Riemannian Dueling Optimization

TL;DR

This paper extends dueling optimization to Riemannian manifolds, proposing new algorithms with theoretical guarantees and demonstrating their effectiveness on synthetic and real-world problems.

Contribution

It introduces Riemannian dueling optimization algorithms, RDNGD and RDFW, with convergence analysis and applicability to manifold-constrained problems.

Findings

RDNGD achieves convergence under geodesic smoothness and convexity.

RDFW provides a projection-free alternative with complexity guarantees.

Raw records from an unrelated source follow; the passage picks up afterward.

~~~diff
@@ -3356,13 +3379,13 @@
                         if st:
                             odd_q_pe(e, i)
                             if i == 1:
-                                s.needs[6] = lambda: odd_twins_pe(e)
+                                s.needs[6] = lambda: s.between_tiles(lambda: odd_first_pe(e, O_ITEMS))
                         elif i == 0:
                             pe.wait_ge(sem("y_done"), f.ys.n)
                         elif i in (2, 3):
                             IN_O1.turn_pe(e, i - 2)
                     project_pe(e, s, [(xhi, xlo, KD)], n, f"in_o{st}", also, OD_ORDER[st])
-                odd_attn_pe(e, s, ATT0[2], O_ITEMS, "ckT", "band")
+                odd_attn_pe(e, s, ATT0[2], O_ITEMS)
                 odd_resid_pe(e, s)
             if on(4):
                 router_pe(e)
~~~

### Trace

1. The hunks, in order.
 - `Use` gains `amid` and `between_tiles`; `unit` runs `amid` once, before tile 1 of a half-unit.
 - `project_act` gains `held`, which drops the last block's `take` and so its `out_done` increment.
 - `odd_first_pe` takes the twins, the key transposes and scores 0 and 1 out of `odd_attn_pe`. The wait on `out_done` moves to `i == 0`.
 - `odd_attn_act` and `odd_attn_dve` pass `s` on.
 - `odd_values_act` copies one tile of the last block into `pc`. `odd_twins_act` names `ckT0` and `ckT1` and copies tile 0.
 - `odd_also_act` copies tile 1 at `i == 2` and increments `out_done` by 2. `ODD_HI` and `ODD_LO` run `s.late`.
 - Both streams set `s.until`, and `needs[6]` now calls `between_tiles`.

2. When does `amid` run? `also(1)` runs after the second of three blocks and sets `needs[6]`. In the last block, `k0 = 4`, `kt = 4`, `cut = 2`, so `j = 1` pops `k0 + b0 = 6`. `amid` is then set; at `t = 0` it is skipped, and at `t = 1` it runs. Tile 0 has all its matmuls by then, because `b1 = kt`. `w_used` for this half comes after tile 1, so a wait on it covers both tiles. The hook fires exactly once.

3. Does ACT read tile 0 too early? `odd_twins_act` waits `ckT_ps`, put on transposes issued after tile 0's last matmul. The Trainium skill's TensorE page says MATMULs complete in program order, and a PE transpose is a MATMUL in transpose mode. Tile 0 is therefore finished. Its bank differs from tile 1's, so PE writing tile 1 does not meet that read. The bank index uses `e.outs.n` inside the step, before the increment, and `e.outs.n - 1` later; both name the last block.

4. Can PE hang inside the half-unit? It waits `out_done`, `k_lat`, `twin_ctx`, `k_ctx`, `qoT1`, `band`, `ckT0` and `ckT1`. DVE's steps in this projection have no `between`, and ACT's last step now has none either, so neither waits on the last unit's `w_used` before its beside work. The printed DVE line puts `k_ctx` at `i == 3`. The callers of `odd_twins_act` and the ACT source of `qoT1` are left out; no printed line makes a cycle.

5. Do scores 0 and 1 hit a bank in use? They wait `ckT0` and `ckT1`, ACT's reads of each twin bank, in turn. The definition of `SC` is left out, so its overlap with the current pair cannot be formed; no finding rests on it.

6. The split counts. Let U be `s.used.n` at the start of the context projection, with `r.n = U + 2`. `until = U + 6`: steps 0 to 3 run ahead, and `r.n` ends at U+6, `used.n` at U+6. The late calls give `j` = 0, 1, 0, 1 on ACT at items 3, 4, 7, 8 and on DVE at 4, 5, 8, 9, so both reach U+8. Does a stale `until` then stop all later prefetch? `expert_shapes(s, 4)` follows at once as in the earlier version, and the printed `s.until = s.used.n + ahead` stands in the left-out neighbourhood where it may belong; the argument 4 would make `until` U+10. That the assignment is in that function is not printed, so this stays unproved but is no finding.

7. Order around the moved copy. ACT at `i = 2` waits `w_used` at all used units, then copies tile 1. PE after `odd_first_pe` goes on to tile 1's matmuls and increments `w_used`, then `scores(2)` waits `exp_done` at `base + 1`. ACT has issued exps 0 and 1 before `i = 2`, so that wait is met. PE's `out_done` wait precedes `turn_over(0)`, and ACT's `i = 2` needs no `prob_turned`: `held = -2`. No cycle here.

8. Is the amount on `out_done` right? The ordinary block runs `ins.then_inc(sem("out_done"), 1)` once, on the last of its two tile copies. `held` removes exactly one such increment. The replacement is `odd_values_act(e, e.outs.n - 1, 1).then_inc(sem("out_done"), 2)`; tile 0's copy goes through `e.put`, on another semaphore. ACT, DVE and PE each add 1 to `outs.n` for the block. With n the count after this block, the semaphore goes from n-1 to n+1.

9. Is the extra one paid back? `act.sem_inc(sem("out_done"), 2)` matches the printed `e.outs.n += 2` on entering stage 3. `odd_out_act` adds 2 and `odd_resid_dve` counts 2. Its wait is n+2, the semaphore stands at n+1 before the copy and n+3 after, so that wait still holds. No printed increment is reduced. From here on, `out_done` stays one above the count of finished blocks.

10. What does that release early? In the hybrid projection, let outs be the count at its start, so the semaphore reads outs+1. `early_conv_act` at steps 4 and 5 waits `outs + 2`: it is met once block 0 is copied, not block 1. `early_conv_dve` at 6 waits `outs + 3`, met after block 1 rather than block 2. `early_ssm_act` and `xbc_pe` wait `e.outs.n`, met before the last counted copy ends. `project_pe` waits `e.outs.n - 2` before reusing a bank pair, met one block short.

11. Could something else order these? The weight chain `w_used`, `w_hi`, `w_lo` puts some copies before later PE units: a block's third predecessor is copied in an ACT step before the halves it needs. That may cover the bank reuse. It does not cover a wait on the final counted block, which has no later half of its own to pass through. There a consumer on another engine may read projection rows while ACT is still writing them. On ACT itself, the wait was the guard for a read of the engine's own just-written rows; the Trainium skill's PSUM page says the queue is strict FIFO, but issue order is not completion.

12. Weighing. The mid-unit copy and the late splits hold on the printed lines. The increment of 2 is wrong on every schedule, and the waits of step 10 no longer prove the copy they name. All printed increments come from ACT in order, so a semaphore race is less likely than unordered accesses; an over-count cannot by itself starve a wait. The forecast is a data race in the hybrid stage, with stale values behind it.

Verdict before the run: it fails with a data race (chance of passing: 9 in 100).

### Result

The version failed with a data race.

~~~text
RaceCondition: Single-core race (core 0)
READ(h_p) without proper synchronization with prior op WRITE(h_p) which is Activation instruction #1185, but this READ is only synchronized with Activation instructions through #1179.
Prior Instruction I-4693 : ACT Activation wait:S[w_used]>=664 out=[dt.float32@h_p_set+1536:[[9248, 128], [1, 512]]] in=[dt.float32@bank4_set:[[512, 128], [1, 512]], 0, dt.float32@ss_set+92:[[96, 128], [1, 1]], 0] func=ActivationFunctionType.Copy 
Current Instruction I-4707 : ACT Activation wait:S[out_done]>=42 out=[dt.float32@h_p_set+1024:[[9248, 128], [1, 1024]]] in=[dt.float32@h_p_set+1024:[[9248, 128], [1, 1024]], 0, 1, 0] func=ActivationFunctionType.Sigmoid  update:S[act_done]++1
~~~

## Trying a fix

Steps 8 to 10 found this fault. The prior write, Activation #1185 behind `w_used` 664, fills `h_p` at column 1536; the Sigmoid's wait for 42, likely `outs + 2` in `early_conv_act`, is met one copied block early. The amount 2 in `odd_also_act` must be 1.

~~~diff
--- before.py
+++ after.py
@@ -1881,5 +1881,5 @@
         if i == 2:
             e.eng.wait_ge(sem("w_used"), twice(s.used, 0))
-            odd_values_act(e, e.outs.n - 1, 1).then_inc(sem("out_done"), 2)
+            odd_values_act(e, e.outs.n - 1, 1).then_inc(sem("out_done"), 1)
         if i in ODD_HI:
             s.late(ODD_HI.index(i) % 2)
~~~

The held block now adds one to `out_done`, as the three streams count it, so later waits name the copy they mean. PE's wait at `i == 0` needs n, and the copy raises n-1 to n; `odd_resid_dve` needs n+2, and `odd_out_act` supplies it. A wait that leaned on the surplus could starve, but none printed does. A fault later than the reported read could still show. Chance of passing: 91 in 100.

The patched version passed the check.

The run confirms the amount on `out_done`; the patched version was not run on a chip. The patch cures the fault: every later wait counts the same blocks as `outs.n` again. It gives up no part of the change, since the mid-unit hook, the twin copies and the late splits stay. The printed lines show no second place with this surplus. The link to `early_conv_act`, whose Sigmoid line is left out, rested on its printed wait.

Numerical experiments validate the algorithms' effectiveness.

Abstract

Dueling optimization considers optimizing an objective with access to only a comparison oracle of the objective function. It finds important applications in emerging fields such as recommendation systems and robotics. Existing works on dueling optimization mainly focused on unconstrained problems in the Euclidean space. In this work, we study dueling optimization over Riemannian manifolds, which covers important applications that cannot be solved by existing dueling optimization algorithms. In particular, we propose a Riemannian Dueling Normalized Gradient Descent (RDNGD) method and establish its iteration complexity when the objective function is geodesically L-smooth or geodesically (strongly) convex. We also propose a projection-free algorithm, named Riemannian Dueling Frank-Wolfe (RDFW) method, to deal with the situation where projection is prohibited. We establish the iteration and oracle complexities for RDFW. We illustrate the effectiveness of the proposed algorithms through numerical experiments on both synthetic and real applications.